The AIM-traded firm said the facility could be drawn down at any point before 16 January, with a 12-month interest-free period following drawdown, and an interest rate of 4.75% over Metro Bank's base rate per annum on the drawn down amount thereafter.
It said the funds would be repayable from 12 months after drawdown in equal monthly instalments for the remaining five years.
There would be no penalty for making early repayment of all or part of the facility, the board said.
Additionally, the company said it had agreed a new invoice financing facility with Metro Bank, and a further £1.5m was now available under the facility in addition to the CBILS loan.
As at 31 October, the firm said it had drawn down about £0.33m on its existing invoice financing debt facility, which would be replaced by the Metro Bank facility in February.
"We are pleased with these new funding arrangements which are testament to much hard work by our team over recent years," said chief executive officer Mike Brennan.

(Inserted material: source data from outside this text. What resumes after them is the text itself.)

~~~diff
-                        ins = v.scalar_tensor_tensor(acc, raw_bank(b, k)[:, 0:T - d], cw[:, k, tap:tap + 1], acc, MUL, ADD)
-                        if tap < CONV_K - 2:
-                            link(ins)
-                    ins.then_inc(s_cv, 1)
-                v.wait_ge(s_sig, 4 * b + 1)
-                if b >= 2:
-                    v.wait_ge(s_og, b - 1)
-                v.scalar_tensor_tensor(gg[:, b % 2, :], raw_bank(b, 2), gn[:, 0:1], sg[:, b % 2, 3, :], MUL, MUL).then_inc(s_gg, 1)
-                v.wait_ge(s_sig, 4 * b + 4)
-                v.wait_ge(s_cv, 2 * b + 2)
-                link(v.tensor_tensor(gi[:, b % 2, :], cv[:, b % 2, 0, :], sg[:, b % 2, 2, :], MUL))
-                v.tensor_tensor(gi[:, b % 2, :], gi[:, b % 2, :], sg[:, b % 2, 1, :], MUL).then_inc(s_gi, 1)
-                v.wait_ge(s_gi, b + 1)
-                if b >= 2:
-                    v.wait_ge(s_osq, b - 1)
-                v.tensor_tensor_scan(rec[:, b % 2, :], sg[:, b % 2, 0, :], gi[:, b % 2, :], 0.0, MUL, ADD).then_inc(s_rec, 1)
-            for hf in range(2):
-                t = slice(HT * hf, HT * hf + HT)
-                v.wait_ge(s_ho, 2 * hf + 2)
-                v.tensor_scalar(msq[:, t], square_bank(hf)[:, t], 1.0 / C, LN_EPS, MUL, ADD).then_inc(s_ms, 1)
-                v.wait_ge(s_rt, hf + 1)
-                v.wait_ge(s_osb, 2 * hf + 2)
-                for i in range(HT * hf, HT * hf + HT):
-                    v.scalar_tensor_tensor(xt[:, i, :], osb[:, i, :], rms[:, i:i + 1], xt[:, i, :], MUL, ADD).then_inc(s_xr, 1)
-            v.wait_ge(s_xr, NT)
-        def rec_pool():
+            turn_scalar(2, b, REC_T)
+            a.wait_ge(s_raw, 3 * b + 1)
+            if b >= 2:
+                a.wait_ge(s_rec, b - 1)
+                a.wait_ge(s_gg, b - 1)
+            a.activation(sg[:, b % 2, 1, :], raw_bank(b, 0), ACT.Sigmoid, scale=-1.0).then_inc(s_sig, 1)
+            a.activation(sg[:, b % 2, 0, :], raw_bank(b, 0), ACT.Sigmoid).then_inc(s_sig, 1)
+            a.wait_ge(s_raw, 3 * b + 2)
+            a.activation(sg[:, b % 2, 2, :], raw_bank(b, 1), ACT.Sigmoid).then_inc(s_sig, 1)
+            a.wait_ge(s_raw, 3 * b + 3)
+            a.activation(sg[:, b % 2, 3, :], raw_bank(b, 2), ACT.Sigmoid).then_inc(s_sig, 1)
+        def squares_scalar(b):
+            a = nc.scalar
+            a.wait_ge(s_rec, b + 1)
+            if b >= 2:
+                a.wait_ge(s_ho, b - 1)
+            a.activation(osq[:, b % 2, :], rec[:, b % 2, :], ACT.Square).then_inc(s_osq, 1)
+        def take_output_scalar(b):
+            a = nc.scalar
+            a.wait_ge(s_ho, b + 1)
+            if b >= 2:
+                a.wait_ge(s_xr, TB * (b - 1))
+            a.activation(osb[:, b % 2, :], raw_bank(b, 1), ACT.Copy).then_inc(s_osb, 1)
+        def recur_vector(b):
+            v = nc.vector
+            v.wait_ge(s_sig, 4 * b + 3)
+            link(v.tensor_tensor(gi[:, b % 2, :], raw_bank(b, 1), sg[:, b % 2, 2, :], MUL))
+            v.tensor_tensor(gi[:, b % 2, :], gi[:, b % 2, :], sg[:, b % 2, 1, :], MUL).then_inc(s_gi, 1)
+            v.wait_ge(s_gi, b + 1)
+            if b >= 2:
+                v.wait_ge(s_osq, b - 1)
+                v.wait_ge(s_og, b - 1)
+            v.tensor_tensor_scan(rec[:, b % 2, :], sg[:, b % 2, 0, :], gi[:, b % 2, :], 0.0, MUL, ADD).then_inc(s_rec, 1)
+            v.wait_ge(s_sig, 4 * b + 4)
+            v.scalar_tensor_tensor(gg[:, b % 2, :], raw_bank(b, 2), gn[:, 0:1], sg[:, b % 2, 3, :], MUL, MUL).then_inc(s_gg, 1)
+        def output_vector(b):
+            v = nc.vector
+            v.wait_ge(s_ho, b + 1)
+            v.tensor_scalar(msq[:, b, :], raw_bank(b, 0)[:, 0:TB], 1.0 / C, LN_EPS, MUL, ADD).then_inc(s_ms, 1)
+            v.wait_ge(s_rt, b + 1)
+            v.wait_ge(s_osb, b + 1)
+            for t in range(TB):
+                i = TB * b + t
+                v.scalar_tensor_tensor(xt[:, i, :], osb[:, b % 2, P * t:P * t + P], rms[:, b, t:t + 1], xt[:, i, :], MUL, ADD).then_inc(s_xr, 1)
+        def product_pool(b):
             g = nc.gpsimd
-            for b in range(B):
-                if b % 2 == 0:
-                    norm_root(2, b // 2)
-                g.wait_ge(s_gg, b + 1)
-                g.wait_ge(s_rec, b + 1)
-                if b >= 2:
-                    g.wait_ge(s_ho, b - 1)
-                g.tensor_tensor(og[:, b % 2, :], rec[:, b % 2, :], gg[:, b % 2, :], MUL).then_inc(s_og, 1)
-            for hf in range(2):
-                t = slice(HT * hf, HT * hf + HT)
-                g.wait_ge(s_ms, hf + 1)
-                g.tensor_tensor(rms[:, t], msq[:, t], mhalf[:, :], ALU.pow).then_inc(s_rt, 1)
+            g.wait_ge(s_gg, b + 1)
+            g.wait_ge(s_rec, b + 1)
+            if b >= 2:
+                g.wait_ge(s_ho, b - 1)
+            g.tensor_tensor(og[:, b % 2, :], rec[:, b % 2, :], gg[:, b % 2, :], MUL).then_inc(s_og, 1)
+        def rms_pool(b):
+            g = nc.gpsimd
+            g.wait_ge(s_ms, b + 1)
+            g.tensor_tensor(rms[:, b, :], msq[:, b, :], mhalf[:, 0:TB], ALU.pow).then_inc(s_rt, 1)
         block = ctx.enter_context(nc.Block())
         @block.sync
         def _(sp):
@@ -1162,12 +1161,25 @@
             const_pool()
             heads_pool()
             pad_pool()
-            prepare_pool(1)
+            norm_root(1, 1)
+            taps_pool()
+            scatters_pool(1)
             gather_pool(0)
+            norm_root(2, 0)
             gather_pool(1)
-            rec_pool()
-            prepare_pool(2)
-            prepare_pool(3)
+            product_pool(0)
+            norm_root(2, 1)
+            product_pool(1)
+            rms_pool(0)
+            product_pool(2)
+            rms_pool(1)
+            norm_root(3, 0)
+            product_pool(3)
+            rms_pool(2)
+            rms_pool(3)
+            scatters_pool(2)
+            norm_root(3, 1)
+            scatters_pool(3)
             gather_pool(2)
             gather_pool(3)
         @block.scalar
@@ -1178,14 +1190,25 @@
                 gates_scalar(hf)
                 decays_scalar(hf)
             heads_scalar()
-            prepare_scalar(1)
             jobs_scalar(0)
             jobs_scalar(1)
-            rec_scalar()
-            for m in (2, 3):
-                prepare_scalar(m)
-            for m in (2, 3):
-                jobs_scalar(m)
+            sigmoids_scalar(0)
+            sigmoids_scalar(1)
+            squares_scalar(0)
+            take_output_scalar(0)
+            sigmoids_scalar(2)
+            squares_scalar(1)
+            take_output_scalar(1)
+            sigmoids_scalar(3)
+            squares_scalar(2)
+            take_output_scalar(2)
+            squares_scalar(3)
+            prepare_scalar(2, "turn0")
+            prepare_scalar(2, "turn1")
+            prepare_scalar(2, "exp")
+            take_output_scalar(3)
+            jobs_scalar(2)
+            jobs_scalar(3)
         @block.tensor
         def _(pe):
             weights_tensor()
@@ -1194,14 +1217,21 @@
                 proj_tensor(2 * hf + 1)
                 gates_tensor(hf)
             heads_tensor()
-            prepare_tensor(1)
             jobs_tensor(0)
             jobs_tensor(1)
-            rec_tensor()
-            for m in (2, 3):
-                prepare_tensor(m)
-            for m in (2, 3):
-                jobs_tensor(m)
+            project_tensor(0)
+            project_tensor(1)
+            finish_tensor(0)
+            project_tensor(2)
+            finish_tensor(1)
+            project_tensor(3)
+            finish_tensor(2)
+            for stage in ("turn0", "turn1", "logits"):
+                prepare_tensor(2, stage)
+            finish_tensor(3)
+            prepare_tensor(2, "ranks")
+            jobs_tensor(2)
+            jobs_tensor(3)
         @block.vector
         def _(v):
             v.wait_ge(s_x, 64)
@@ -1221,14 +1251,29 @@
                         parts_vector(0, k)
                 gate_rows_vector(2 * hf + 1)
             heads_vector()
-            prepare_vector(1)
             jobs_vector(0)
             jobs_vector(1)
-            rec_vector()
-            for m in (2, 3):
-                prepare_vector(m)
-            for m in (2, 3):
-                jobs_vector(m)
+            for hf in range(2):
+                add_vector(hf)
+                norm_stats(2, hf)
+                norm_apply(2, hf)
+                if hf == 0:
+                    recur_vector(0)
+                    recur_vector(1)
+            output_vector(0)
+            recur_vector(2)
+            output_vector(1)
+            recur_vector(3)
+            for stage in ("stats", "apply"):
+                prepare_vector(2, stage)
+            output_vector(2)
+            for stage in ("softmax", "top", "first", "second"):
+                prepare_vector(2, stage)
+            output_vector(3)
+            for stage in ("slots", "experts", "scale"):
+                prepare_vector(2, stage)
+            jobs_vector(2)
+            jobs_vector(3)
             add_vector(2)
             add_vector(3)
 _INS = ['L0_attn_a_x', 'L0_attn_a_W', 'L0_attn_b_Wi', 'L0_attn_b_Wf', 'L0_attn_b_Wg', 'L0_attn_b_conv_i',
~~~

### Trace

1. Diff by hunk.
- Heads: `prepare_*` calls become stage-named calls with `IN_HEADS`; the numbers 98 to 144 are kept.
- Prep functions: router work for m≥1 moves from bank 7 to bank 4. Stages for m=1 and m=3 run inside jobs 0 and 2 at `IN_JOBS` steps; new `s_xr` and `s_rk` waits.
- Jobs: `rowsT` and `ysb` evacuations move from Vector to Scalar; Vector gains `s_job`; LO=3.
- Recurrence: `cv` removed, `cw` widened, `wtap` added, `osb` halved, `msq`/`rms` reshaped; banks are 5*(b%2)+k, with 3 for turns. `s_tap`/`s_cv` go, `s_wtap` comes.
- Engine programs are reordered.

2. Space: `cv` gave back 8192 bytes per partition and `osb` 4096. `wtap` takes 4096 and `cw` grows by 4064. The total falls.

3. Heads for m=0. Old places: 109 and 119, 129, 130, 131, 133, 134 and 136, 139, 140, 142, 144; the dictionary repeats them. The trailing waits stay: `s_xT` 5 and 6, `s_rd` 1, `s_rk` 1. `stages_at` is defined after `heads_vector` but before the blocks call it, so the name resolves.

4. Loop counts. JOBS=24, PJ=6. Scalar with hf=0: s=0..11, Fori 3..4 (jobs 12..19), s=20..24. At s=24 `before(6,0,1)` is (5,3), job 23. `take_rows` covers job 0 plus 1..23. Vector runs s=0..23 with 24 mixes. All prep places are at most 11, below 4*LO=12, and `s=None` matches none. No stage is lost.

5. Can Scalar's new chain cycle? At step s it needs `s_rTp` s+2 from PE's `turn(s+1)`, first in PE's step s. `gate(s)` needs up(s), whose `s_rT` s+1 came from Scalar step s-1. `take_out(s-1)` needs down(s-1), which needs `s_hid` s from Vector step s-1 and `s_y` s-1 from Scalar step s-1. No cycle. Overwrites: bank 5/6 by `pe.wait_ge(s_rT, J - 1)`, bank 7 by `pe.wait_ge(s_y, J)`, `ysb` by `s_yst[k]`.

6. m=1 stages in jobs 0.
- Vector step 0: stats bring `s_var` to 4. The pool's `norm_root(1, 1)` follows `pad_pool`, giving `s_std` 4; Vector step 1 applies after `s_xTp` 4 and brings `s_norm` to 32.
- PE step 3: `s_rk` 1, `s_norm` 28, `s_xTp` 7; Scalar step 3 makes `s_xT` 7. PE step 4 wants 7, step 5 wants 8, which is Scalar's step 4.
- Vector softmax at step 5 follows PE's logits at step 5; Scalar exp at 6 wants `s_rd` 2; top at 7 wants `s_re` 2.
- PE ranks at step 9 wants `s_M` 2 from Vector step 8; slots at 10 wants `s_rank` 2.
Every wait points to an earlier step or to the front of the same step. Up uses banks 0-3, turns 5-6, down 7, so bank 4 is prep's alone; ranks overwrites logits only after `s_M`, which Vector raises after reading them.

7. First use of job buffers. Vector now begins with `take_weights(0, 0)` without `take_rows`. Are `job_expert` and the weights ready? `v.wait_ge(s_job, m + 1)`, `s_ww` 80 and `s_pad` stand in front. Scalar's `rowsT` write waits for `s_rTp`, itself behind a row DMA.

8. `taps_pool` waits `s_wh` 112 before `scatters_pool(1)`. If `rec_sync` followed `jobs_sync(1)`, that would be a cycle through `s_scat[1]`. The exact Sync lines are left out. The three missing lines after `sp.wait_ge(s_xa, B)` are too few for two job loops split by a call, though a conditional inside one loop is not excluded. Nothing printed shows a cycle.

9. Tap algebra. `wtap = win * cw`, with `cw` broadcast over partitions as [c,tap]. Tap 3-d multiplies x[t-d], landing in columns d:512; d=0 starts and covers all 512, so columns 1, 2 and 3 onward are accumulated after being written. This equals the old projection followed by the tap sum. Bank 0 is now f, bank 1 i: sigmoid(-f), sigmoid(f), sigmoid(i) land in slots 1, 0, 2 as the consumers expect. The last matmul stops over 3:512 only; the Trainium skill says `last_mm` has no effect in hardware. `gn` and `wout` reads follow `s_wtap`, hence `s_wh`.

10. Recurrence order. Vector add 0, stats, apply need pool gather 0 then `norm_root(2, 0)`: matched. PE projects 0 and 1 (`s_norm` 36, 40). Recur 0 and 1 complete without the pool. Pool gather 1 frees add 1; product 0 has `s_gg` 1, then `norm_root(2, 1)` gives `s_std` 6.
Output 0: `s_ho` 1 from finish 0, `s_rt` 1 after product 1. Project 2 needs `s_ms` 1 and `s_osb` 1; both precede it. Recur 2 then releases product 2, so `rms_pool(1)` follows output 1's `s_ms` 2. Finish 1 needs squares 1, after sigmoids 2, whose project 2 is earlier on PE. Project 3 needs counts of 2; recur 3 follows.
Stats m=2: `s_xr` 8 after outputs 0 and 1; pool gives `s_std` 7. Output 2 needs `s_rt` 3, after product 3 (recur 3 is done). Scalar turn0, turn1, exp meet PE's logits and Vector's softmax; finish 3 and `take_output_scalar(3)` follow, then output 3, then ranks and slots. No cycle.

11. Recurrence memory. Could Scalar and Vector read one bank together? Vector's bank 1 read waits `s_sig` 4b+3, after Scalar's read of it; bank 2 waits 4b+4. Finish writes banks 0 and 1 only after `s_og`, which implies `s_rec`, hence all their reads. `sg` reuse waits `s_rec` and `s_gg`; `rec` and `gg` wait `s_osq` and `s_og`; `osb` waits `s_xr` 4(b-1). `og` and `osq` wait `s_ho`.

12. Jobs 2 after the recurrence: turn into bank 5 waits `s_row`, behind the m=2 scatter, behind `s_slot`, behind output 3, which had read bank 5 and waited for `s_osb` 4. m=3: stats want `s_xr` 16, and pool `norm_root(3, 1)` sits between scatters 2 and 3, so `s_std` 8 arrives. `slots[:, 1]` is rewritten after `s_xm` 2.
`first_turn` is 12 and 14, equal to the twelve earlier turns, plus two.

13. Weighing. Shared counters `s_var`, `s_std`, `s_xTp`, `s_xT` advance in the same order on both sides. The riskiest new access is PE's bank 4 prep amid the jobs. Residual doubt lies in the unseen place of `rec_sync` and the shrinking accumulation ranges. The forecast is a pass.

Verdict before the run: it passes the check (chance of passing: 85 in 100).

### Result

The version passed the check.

"The new invoice discounting facility will greatly improve liquidity and help fuel further growth."
Brennan said that in addition, with around one in 10 applicants in Norman Broadbent's sector being approved for CBILS, its securing of the loan "says much" about the increasing strength of its business.
"These new funding arrangements are particularly important as we seek growth opportunities by way of merger and acquisition activity, strategic 'tuck-ins' with smaller businesses or teams, and organic growth."
At 1048 GMT, shares in Norman Broadbent were up 22.5% at 4.9p.